WORKING DATA Block Start

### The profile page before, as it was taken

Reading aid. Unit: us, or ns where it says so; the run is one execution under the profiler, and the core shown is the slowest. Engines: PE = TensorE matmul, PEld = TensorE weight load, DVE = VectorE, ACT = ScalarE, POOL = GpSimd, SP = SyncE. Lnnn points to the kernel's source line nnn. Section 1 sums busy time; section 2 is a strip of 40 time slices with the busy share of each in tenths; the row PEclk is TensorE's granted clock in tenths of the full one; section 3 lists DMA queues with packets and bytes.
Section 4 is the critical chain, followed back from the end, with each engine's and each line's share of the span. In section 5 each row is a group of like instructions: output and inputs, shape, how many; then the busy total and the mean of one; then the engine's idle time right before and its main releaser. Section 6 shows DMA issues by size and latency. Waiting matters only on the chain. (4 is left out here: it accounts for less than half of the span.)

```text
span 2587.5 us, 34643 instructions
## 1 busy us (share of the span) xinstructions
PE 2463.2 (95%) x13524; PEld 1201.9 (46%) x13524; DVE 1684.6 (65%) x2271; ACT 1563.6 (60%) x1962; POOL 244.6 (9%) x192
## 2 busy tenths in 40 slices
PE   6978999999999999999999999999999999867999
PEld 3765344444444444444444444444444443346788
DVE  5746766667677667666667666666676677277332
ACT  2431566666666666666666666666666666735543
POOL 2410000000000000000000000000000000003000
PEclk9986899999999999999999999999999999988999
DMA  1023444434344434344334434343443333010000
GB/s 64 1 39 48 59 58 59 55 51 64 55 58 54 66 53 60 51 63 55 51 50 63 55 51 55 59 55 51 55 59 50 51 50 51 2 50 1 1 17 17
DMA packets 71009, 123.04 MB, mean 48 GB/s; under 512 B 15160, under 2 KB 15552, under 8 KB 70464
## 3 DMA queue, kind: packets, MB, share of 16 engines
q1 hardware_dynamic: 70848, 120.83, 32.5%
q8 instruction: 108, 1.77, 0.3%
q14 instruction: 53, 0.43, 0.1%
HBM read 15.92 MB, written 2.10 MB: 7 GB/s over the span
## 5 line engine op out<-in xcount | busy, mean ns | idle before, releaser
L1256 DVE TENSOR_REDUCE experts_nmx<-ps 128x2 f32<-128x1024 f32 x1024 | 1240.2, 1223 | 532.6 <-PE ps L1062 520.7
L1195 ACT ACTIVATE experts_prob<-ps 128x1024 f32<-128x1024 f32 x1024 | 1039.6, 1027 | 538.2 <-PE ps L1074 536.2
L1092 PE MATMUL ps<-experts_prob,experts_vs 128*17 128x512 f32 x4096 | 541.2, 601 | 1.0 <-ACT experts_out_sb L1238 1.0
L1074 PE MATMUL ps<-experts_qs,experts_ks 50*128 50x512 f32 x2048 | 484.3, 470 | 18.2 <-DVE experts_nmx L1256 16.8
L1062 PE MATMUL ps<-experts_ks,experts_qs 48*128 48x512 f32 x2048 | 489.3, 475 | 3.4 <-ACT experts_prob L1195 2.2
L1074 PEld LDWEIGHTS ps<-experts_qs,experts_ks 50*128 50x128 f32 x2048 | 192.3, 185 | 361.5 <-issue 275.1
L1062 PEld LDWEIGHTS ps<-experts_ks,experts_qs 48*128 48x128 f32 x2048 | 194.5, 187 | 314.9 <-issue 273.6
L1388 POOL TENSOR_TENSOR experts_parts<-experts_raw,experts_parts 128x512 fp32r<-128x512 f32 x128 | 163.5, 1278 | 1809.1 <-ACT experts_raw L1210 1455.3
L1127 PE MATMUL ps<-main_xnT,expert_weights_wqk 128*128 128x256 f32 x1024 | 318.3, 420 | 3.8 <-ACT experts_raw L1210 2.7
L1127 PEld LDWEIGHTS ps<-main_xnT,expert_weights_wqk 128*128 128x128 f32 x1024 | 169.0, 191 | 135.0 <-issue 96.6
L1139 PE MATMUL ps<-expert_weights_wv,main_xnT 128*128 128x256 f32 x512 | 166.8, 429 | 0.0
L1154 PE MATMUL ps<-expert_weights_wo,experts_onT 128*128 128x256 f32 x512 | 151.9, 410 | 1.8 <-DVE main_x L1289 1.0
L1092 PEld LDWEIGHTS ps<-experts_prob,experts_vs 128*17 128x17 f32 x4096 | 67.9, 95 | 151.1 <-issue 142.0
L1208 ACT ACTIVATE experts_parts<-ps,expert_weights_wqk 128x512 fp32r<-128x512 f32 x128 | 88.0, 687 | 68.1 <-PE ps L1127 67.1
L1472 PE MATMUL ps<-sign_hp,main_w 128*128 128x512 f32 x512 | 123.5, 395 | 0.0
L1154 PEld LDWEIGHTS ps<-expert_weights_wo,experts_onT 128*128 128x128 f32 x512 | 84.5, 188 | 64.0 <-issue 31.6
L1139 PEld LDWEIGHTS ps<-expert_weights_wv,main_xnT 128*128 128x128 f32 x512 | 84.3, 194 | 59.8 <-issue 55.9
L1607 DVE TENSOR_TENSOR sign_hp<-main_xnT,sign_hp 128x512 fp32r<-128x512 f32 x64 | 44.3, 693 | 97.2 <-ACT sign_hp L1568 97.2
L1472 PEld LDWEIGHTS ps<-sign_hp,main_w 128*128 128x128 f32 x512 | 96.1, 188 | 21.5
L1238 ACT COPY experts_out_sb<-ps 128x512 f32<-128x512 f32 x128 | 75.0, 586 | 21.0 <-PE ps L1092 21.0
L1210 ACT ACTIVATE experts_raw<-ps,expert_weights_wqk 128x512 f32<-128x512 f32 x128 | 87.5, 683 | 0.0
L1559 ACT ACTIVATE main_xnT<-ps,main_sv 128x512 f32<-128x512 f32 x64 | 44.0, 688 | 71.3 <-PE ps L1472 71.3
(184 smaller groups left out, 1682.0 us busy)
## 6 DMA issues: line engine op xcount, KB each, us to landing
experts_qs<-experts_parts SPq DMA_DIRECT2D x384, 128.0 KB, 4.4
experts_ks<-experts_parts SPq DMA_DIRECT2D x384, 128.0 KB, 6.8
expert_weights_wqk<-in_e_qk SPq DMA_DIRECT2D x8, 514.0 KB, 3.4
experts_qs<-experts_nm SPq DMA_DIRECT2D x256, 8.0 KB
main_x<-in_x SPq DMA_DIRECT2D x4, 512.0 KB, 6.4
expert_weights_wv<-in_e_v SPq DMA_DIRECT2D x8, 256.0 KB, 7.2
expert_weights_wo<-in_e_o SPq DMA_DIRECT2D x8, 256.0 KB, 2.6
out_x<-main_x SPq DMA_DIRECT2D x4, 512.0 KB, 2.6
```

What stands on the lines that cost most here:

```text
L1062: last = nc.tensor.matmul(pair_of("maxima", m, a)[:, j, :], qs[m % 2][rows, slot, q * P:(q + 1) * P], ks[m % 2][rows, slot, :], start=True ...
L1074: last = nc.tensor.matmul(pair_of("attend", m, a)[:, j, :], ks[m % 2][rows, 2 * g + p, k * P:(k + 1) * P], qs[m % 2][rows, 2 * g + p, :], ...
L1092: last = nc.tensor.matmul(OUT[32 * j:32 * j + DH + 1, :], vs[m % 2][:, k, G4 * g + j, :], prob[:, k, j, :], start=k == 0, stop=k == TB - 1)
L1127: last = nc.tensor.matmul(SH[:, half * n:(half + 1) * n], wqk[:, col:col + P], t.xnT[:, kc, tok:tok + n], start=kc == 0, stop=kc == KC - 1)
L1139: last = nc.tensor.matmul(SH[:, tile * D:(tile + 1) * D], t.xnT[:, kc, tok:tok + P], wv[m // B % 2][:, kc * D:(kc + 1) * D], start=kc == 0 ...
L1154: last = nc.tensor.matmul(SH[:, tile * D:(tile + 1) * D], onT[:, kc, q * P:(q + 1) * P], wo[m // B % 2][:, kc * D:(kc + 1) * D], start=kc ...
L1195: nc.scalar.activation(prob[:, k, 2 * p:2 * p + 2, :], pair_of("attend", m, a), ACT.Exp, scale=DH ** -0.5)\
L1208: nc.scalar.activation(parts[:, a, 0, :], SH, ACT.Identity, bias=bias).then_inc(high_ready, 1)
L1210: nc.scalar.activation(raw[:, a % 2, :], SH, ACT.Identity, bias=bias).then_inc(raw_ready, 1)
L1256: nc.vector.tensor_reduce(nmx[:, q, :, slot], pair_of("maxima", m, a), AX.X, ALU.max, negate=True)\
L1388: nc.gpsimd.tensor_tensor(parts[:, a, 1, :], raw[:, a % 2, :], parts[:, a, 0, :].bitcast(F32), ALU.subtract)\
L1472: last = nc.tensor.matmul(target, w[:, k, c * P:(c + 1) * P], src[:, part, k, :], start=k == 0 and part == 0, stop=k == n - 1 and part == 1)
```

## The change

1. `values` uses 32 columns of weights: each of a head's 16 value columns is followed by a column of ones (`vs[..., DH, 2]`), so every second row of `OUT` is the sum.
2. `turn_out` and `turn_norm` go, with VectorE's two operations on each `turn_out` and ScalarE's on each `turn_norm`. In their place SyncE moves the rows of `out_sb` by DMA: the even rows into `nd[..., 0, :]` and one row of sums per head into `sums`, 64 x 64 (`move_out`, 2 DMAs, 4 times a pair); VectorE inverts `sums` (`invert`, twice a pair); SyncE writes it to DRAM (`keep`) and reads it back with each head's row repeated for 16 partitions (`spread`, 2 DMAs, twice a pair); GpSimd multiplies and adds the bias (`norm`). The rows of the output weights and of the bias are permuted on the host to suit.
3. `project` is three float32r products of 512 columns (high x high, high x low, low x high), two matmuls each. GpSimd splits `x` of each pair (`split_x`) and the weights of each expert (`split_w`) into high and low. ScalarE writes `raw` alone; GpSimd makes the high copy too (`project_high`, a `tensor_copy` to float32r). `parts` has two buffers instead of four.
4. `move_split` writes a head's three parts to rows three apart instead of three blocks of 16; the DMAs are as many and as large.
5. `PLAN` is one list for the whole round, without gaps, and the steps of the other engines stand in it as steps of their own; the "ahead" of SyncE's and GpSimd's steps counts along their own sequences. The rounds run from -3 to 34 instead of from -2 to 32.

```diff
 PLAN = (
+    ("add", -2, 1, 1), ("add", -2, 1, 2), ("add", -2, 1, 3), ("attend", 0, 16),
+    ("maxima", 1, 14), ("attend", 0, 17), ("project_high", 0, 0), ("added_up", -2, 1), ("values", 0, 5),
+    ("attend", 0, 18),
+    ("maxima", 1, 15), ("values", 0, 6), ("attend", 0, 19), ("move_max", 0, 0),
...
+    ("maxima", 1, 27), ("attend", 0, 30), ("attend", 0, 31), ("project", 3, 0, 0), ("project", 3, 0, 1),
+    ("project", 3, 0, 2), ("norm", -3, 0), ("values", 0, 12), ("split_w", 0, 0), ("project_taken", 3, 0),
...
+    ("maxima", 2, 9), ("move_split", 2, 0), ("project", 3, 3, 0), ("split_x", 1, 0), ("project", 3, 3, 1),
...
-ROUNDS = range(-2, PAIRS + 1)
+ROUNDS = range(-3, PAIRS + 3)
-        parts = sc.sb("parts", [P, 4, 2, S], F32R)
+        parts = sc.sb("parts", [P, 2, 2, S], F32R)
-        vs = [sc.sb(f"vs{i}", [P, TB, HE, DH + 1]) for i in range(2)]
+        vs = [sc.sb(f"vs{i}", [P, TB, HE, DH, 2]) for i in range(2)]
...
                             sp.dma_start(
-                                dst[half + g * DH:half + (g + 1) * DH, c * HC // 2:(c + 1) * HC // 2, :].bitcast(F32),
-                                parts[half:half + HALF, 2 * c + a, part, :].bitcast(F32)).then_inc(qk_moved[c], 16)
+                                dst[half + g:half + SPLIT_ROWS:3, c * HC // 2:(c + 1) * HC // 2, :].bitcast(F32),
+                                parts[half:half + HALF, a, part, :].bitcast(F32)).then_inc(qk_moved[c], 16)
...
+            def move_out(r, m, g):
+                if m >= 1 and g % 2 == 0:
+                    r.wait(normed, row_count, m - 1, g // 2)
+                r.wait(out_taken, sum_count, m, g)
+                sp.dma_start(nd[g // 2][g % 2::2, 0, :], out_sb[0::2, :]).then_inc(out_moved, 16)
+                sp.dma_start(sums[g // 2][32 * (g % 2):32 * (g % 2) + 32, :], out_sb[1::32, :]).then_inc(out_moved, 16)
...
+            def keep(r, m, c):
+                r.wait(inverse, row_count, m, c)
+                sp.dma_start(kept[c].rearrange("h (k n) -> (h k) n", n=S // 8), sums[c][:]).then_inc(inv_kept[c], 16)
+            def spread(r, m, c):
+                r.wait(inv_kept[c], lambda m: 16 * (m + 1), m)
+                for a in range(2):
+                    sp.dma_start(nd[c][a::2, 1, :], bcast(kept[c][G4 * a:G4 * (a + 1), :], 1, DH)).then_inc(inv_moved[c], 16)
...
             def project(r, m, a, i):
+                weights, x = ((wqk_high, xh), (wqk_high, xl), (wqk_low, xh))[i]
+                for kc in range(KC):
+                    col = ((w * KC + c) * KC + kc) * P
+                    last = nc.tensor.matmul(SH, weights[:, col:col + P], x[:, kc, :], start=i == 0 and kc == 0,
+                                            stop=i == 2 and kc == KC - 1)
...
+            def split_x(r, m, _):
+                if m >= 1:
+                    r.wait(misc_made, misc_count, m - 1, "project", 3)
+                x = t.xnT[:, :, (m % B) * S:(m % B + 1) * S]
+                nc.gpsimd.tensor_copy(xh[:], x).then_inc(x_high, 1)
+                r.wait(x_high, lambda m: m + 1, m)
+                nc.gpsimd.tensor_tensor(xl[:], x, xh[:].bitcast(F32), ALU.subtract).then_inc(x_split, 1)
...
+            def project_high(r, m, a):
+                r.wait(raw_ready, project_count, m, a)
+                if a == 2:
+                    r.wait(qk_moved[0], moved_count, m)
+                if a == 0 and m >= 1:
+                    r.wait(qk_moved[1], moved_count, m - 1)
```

WORKING DATA Block End

**WORK REQUEST**
Transcribe the listing above line for line, from the first line to the line containing "Reading aid. Unit: us, or", inclusive, with no other lines.

**SOLUTION TO THIS PROBLEM**
### The profile page before, as it was taken

Reading aid. Unit: us, or ns where it says so; the run is one execution under the profiler, and the core shown is the slowest. Engines: PE = TensorE matmul, PEld = TensorE weight load, DVE = VectorE, ACT = ScalarE, POOL = GpSimd, SP = SyncE. Lnnn points to the kernel's source line nnn. Section 1 sums busy time; section 2 is a strip of 40 time slices with the busy share of each in tenths; the row PEclk is TensorE's granted clock in tenths of the full one; section 3 lists DMA queues with packets and bytes.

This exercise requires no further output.